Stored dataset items
──────
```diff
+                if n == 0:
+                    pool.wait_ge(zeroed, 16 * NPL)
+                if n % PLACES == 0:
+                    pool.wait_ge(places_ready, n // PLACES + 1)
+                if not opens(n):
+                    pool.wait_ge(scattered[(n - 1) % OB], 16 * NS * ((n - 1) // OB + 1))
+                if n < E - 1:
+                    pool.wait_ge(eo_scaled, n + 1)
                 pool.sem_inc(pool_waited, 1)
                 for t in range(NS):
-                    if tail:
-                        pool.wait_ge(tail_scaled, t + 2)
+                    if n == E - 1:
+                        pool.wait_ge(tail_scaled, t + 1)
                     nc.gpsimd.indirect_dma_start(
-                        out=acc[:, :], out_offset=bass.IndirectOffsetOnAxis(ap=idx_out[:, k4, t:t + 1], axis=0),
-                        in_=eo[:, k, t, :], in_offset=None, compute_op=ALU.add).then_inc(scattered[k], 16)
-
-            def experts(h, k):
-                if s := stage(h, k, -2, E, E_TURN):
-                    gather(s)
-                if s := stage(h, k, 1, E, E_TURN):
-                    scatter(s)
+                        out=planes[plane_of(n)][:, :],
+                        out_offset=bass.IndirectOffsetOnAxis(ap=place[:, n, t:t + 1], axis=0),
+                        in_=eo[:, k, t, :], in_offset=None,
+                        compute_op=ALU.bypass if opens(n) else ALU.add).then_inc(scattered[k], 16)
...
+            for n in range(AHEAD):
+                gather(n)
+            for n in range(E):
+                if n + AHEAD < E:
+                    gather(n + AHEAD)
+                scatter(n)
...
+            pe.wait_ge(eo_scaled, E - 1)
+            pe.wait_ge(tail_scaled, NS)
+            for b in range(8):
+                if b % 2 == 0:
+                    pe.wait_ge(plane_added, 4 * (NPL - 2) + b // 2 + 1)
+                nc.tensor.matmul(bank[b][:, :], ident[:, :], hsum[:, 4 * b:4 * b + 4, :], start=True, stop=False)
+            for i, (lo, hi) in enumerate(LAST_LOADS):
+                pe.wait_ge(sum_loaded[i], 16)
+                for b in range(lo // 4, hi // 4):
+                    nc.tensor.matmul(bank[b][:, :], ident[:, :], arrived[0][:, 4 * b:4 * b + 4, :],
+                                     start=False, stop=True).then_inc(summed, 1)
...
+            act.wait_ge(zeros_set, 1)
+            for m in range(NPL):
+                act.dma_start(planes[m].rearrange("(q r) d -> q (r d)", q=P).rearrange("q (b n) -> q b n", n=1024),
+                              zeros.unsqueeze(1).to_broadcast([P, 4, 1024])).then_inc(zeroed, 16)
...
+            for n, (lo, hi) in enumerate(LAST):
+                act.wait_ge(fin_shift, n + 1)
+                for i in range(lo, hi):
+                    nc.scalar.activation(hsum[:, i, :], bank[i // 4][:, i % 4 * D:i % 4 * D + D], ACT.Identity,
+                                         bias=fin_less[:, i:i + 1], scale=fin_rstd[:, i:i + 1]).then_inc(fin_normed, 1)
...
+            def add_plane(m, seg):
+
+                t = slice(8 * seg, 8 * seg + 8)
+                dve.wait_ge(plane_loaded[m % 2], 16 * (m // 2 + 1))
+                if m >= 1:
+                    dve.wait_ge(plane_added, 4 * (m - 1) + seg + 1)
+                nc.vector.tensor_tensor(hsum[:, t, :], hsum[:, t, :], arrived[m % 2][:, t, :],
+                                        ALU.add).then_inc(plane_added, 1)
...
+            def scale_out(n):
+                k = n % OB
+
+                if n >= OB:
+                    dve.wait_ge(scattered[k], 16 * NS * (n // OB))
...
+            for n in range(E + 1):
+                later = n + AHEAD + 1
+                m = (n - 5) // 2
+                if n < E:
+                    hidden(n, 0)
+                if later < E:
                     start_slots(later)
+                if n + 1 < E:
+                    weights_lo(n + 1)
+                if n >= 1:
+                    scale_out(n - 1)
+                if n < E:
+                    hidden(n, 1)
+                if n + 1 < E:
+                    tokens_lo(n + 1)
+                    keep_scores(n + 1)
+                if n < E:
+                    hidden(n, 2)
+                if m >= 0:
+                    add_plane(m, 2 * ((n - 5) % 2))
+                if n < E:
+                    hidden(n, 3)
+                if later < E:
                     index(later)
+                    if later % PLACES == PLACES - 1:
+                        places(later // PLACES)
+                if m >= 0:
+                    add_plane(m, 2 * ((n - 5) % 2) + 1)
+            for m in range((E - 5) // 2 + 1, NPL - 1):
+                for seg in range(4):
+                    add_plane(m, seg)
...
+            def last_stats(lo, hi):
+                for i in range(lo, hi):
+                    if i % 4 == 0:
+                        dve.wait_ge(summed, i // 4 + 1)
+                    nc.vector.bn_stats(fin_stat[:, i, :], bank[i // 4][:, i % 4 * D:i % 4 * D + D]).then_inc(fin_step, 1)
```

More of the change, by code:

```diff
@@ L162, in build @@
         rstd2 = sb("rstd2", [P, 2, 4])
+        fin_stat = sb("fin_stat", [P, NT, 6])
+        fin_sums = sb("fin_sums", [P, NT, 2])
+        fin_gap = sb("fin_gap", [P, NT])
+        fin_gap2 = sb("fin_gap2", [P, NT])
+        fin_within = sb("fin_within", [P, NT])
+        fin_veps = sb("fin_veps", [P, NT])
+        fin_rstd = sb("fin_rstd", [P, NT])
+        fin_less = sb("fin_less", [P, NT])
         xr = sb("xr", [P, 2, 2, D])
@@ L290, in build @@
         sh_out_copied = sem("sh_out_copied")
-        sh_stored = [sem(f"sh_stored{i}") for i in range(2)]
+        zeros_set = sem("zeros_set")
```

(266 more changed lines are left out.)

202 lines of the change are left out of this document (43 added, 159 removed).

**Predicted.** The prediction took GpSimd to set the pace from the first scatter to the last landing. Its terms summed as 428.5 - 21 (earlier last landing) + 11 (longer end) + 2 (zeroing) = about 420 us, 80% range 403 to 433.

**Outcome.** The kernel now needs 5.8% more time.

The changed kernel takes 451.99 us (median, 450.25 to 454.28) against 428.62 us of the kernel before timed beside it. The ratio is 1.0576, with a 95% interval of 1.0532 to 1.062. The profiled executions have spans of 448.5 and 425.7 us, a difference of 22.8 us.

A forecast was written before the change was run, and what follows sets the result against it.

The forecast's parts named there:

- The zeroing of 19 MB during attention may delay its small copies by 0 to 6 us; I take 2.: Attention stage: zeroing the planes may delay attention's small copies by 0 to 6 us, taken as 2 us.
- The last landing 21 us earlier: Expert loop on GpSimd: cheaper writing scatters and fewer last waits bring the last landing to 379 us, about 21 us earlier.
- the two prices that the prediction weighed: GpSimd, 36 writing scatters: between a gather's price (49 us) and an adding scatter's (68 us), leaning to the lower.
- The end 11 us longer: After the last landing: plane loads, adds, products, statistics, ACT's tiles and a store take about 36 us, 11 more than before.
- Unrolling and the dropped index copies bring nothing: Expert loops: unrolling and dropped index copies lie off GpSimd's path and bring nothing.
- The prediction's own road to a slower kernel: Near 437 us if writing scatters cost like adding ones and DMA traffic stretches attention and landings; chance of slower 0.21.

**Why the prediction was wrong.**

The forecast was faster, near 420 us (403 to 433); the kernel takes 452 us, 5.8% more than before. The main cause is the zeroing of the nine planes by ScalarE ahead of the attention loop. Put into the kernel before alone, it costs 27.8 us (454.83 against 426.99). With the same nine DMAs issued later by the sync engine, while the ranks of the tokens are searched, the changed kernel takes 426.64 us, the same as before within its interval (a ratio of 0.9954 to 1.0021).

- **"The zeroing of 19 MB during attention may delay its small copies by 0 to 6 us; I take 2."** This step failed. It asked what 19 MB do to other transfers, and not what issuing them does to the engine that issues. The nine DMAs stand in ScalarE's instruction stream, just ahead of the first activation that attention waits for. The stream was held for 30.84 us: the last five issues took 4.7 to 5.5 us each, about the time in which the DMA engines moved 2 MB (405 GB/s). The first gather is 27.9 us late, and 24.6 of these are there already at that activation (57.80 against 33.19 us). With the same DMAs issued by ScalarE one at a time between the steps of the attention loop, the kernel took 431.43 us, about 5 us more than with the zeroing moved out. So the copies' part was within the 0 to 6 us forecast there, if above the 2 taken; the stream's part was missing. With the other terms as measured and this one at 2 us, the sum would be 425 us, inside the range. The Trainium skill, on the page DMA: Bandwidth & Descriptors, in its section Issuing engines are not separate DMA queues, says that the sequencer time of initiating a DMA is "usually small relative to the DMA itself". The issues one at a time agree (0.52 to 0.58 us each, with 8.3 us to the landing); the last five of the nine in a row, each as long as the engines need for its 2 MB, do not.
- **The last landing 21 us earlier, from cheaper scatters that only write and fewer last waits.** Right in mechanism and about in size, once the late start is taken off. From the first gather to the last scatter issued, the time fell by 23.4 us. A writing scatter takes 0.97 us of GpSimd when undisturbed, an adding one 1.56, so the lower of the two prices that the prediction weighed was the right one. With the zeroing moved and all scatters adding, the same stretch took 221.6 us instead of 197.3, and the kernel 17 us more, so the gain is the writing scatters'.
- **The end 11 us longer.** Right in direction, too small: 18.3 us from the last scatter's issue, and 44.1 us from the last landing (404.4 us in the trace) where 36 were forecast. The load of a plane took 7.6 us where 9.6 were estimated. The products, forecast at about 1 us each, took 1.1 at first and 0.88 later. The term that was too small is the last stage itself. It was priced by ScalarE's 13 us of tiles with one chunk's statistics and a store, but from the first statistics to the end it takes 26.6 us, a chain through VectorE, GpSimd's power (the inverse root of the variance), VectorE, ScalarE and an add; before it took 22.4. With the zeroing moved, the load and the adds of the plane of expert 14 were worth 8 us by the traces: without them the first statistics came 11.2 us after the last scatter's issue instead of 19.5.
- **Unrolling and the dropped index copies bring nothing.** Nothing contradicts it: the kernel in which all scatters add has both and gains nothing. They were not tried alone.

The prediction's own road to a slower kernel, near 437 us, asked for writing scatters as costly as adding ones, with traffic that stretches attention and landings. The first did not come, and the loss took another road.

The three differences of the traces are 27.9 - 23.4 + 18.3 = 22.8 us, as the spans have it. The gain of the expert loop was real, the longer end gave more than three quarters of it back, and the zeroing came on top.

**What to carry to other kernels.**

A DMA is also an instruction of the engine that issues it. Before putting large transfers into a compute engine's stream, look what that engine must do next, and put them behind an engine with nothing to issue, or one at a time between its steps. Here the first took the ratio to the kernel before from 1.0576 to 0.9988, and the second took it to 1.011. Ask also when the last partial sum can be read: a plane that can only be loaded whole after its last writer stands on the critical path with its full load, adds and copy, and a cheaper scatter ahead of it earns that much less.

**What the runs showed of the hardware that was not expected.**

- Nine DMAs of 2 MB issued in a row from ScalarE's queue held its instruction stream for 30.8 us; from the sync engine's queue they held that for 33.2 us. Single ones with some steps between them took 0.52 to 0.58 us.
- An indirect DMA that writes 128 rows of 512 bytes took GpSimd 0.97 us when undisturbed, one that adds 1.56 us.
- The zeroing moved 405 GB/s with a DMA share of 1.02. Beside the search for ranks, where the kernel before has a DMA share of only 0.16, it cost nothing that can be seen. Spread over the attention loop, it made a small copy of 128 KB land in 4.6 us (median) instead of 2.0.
──────
Exercise description> Please go through the data above and copy every line that has the word "lines".

Exercise solution>
(266 more changed lines are left out.)
202 lines of the change are left out of this document (43 added, 159 removed).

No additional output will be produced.